Les parties ayant soumis leur relations contractuelles au droit commun du bail, le constat de l'existence d'un bail commercial rend nécessaire la requalification préalable de la convention d'origine en bail commercial dérogatoire, qui se heurte dès lors à la prescription biennale, dont le point de départ est la prise d'effet du contrat initial, le 1er septembre 1998.

A défaut de pouvoir se prévaloir des effets de l'article L.145-5 du code de commerce, l'association est, pour le même motif tenant à la prescription biennale, irrecevable à poursuivre la requalification en bail commercial du nouveau bail ayant pris effet le 1er septembre 1999.

En conséquence, l'association Gospel Institut est irrecevable en sa demande de constat de l'existence d'un bail commercial.

Le jugement sera infirmé en ce qu'il a considéré cette demande recevable et dit que le bail verbal liant les parties depuis le 1er septembre 1999 est soumis au statut des baux commerciaux.

2°) sur la validité du congé et l'indemnité d'éviction :

Le bail conclu le 28 mai 1998 s'est trouvé tacitement reconduit à compter du 1er septembre 1999 et régi par les dispositions du code civil relatives au bail verbal.

La société Le Meuble International a fait délivrer congé à sa locataire pour le 30 avril 2020 par acte d'huissier du 24 octobre 2019.

L'association Gospel Institut ne pouvant revendiquer l'application du statut des baux commerciaux, elle ne peut se prévaloir des dispositions de l'article L.145-9 du code de commerce exigeant à peine de nullité que le congé doit préciser les motifs pour lesquels il est donné et indiquer le délai de deux ans dans lequel le preneur peut saisir le tribunal en contestation du congé ou en paiement d'une indemnité d'éviction.

Le congé a, en conséquence, été valablement délivré et le jugement sera confirmé en ce qu'il a débouté l'association Gospel Institut de sa demande de nullité.

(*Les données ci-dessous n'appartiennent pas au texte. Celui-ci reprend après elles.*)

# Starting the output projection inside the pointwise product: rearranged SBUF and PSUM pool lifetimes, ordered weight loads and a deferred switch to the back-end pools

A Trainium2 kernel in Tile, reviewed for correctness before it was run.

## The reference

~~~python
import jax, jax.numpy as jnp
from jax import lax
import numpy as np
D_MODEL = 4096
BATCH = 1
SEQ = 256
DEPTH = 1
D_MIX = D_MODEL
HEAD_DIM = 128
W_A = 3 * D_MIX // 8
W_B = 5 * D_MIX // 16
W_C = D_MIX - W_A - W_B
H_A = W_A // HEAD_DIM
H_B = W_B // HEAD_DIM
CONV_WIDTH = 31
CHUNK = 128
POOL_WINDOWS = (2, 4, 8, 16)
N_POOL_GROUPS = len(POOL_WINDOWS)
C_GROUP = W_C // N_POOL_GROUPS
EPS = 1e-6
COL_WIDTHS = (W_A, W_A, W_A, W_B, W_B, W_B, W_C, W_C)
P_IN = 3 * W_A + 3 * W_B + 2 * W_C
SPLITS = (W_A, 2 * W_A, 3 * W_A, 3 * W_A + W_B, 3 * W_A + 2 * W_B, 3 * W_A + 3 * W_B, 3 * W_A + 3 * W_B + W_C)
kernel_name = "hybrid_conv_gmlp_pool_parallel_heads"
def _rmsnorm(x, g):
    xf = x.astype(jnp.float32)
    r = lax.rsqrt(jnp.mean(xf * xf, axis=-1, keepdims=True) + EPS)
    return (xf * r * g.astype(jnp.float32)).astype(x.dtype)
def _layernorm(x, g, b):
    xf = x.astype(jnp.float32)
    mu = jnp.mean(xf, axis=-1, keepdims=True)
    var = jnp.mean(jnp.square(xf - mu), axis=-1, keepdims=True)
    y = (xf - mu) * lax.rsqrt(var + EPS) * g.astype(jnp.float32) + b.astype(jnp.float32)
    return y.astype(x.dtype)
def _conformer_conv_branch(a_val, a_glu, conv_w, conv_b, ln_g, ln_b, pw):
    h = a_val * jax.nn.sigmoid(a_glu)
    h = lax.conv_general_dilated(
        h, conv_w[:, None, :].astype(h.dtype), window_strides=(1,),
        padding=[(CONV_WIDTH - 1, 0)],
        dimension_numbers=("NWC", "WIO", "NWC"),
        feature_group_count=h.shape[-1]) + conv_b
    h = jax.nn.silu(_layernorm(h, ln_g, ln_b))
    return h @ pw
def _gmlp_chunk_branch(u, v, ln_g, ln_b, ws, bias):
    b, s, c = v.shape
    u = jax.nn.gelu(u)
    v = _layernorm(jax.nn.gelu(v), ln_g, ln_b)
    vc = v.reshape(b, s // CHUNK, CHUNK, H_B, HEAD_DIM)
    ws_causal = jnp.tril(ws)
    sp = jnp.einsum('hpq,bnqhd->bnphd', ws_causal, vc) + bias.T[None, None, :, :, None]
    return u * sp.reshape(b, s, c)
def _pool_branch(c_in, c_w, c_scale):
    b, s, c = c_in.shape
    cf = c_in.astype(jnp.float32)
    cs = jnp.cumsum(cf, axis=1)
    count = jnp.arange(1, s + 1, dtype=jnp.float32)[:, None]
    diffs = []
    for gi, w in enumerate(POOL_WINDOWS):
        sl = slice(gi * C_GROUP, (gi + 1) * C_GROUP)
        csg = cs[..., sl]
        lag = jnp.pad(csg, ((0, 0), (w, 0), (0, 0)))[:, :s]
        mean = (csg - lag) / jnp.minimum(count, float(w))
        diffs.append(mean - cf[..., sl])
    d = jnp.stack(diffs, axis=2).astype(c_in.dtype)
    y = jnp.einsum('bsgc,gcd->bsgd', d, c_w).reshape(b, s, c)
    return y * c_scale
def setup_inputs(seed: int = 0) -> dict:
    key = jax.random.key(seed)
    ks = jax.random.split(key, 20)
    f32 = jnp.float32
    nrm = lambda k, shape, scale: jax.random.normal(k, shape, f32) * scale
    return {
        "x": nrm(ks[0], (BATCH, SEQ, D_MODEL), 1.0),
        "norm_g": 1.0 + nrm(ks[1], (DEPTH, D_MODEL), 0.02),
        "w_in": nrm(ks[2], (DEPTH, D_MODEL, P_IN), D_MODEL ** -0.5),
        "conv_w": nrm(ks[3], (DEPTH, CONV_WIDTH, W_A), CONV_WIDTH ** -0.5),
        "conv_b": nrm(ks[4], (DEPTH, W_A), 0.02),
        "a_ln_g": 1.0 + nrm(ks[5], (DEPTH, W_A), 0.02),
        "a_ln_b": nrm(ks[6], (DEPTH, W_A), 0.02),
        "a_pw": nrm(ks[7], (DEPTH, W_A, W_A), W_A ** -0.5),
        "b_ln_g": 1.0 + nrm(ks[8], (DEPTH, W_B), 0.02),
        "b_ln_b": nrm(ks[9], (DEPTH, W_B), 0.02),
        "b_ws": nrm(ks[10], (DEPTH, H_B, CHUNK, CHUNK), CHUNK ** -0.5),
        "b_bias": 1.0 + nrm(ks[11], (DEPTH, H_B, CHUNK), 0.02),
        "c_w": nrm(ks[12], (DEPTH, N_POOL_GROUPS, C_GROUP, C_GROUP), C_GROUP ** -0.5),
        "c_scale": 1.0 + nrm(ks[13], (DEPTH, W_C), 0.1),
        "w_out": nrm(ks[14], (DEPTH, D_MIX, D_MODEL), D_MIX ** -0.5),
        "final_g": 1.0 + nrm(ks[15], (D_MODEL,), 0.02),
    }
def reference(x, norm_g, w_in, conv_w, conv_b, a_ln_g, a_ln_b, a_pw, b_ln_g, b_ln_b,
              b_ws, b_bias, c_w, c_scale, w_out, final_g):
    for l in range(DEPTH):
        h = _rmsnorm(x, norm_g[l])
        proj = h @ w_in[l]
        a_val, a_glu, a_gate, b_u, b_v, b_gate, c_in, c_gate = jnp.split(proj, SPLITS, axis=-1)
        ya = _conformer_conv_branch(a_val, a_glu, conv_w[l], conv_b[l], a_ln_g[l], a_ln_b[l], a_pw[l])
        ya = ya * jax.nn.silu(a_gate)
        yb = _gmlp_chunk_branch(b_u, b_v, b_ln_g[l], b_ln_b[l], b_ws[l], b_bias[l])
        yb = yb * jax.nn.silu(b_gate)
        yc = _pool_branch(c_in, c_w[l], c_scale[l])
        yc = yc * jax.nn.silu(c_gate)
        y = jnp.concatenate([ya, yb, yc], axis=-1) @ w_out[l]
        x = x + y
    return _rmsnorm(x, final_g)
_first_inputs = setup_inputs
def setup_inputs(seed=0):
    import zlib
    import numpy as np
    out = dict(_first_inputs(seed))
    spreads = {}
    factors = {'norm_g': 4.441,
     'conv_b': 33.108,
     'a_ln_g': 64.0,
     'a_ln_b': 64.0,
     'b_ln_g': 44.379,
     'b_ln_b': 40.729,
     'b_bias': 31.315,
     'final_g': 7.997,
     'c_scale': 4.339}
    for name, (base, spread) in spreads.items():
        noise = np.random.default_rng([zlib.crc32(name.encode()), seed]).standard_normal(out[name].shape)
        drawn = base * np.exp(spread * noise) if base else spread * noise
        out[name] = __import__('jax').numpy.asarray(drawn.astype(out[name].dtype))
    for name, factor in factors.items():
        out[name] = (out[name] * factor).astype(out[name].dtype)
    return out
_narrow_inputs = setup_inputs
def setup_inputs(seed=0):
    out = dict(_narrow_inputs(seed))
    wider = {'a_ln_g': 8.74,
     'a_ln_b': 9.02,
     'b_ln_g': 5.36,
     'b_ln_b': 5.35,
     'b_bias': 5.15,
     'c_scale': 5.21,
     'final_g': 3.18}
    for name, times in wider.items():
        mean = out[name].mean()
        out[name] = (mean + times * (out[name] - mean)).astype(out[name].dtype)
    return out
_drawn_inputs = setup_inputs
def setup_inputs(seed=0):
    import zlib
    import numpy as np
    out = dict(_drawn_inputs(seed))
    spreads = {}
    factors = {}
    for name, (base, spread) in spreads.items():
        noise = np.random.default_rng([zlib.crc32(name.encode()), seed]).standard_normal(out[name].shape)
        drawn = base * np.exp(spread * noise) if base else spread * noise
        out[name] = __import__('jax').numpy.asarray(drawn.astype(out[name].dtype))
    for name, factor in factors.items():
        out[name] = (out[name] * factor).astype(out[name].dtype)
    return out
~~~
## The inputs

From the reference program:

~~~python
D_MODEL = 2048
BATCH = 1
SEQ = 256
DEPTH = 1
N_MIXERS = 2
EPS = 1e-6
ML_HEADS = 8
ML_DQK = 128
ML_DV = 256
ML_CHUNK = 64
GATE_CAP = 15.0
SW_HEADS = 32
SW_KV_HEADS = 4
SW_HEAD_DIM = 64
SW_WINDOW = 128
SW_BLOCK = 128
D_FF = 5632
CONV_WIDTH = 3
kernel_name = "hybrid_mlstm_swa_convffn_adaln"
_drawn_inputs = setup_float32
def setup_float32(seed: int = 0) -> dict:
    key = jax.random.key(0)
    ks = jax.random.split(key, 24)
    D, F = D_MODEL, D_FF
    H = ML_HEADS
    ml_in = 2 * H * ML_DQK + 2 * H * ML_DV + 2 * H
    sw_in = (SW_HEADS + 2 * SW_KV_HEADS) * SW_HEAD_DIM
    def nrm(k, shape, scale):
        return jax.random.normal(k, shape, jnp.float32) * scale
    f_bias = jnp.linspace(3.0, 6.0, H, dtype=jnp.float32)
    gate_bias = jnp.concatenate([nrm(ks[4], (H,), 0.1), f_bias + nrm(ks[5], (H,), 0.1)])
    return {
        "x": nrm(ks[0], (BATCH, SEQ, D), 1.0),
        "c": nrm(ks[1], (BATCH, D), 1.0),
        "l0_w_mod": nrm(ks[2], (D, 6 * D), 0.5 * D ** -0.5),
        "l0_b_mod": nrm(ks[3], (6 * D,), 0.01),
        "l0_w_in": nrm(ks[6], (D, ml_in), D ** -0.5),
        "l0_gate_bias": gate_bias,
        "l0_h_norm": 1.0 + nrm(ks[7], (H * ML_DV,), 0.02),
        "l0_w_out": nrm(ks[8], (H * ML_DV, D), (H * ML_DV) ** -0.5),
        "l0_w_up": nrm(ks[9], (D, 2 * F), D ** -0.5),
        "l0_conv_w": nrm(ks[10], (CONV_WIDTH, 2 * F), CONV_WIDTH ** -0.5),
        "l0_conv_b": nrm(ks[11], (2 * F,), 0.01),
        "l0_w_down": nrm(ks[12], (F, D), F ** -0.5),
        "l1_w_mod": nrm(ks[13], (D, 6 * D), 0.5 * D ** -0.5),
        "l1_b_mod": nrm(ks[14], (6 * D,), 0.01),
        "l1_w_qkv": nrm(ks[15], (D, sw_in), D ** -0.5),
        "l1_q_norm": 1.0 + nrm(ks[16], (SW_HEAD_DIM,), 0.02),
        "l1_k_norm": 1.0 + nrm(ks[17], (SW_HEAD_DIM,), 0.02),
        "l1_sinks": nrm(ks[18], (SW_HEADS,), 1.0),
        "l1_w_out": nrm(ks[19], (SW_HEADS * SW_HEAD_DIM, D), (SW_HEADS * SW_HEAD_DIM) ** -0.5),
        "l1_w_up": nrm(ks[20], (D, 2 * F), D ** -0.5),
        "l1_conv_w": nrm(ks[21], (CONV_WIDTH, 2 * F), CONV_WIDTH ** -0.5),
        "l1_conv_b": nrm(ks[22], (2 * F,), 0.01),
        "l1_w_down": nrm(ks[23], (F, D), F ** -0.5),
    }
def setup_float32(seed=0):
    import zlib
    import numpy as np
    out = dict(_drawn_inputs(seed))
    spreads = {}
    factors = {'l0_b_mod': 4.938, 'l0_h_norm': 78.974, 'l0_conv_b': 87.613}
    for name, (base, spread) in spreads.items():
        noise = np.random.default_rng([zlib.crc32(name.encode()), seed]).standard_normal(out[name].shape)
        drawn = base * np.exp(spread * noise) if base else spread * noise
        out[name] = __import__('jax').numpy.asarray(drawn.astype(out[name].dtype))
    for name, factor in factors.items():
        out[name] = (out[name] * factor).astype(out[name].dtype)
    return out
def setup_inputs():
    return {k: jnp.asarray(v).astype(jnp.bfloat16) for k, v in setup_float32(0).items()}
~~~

La locataire ne peut non plus revendiquer le paiement de l'indemnité d'éviction prévue par l'article L.145-14 du code de commerce, ce qui conduira la cour à infirmer le jugement en ce qu'il a ordonné une expertise aux fins de déterminer le montant de cette indemnité, prétention dont l'association Gospel Institut sera déboutée.

PAR CES MOTIFS

La Cour statuant publiquement, contradictoirement, par mise à disposition de l'arrêt au greffe de la Cour, les parties en ayant été préalablement avisées dans les conditions prévues au deuxième alinéa de l'article 450 du Code de procédure civile, après en avoir délibéré conformément à la loi,

CONFIRME le jugement du tribunal judiciaire de Grenoble en date du 14 décembre 2020 en ce qu'il a dit que le congé délivré le 24 octobre 2019 par la SAS Le Meuble International à l'association Gospel Institut a mis fin, à compter du 30 avril 2020, au bail du 1er septembre 1999 portant sur les locaux situés au rez-de-chaussée de l'immeuble sis [Adresse 3] à [Localité 2],

L'INFIRME en toutes ses autres dispositions soumises à la cour,

statuant à nouveau,

DECLARE l'association Gospel Institut irrecevable en ses demandes visant à voir dire que le bail est de nature commerciale et soumis au statut des baux commerciaux,

DEBOUTE l'association Gospel Institut de sa demande d'indemnité d'éviction,

y ajoutant,

CONDAMNE l'association Gospel Institut à verser à la SAS Le Meuble International la somme de 3000 euros en application des dispositions de l'article 700 du code de procédure civile,

CONDAMNE l'association Gospel Institut aux dépens de première instance et d'appel.

SIGNÉ par Mme FIGUET, Présidente et par Mme RICHET, Greffière à laquelle la minute de la décision a été remise par le magistrat signataire.